- [HOW TO COMPLETE THIS TASK] The output should be every line below that includes the word "taken".

Stored items from a collection
= Beginning of Section =

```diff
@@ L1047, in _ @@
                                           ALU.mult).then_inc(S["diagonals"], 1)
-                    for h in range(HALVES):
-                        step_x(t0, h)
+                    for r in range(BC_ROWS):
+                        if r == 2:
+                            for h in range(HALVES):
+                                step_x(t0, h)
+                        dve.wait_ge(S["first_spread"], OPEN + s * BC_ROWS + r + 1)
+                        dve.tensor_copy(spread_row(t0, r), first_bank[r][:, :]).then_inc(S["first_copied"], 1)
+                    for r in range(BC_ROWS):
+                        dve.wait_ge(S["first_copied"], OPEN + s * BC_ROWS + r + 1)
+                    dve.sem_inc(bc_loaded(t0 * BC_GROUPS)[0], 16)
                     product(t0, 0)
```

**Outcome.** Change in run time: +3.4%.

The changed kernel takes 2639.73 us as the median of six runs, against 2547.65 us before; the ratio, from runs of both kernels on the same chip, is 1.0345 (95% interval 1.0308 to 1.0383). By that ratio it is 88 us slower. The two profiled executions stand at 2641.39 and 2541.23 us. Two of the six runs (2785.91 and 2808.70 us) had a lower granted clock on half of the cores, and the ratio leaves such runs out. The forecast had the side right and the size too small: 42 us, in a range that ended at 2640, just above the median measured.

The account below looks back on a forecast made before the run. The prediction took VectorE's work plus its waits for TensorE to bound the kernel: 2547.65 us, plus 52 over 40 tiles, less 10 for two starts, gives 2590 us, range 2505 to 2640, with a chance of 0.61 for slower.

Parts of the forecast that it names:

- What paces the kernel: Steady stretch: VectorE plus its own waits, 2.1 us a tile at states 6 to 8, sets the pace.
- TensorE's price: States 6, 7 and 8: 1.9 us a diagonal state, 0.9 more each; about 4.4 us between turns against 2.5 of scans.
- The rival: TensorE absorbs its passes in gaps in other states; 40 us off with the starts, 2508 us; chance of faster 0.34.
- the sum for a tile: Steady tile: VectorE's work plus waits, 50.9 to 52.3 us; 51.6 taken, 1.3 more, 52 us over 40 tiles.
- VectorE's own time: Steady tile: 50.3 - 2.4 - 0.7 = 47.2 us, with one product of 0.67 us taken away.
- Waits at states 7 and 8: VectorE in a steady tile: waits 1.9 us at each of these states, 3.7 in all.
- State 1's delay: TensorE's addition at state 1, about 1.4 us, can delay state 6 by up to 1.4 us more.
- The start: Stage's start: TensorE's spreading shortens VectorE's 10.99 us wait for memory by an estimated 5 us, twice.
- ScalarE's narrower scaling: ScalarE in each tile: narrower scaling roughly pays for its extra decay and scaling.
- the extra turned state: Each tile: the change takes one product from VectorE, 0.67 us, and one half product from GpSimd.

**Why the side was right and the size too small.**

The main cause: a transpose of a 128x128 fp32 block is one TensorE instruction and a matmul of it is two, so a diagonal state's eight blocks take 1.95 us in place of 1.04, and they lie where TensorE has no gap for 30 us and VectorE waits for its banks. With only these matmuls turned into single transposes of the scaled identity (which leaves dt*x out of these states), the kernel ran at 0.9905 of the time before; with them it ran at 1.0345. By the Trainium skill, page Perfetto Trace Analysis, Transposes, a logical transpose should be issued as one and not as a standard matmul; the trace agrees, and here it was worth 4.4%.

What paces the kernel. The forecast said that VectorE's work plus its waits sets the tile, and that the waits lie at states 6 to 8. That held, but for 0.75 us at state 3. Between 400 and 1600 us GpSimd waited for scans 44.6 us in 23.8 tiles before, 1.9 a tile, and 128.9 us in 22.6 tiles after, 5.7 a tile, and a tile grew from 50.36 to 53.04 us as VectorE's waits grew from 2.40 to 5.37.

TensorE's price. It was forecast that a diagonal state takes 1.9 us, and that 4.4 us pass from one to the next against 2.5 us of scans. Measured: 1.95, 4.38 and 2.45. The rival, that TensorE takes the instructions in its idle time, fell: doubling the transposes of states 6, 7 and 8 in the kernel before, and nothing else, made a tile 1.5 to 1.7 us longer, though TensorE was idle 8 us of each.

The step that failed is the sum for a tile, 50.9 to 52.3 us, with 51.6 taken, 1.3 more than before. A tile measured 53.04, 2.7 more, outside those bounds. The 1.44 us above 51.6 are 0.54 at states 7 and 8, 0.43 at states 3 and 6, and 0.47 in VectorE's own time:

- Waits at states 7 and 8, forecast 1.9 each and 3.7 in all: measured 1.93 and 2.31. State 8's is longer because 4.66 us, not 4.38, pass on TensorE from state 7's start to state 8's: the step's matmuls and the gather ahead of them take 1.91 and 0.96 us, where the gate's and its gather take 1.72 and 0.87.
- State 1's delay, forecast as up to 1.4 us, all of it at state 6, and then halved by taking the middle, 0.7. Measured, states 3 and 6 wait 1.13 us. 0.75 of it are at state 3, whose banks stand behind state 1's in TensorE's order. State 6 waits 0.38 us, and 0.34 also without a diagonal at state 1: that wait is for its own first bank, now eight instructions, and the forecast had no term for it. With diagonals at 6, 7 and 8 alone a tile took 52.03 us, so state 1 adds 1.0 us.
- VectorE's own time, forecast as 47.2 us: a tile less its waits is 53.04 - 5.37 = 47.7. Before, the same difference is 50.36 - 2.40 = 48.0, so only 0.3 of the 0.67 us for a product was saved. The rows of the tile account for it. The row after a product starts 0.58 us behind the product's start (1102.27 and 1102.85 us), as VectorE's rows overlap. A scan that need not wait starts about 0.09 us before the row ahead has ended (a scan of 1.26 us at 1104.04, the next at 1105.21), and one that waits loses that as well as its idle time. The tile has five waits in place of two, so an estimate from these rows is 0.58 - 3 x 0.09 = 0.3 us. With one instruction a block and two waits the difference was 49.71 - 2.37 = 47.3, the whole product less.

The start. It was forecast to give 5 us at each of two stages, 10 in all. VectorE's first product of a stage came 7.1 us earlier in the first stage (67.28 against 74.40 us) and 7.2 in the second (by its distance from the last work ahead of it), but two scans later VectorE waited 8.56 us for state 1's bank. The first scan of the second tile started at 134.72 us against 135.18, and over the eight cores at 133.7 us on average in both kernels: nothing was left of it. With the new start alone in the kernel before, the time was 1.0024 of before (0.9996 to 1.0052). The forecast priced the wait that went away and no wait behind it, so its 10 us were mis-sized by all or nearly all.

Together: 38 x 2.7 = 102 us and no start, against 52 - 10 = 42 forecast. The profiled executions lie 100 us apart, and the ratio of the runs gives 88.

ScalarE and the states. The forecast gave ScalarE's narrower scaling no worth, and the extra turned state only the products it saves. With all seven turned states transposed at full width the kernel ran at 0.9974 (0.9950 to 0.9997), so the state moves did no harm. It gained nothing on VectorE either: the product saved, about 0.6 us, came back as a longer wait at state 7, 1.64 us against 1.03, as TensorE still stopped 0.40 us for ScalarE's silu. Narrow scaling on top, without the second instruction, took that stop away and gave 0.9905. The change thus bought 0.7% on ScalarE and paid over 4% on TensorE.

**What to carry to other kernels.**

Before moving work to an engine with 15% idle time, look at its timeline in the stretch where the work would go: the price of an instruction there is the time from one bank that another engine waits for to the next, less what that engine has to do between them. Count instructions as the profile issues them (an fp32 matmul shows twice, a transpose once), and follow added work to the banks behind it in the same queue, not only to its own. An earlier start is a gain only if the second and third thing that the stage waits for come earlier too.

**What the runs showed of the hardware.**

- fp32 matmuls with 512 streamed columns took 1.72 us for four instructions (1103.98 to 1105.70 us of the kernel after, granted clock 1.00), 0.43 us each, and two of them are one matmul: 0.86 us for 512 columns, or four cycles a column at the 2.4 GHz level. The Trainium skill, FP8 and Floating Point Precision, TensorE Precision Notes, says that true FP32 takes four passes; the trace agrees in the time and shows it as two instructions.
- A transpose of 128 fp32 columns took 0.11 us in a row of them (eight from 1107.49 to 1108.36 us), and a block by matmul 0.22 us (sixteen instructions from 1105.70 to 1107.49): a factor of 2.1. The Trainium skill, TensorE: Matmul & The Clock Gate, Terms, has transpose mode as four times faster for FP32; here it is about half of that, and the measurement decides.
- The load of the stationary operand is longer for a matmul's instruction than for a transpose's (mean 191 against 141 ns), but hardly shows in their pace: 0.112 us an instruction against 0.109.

= End of Section =

- [TASK SOLUTION]
- the sum for a tile: Steady tile: VectorE's work plus waits, 50.9 to 52.3 us; 51.6 taken, 1.3 more, 52 us over 40 tiles.
- VectorE's own time: Steady tile: 50.3 - 2.4 - 0.7 = 47.2 us, with one product of 0.67 us taken away.
The step that failed is the sum for a tile, 50.9 to 52.3 us, with 51.6 taken, 1.3 more than before. A tile measured 53.04, 2.7 more, outside those bounds. The 1.44 us above 51.6 are 0.54 at states 7 and 8, 0.43 at states 3 and 6, and 0.47 in VectorE's own time:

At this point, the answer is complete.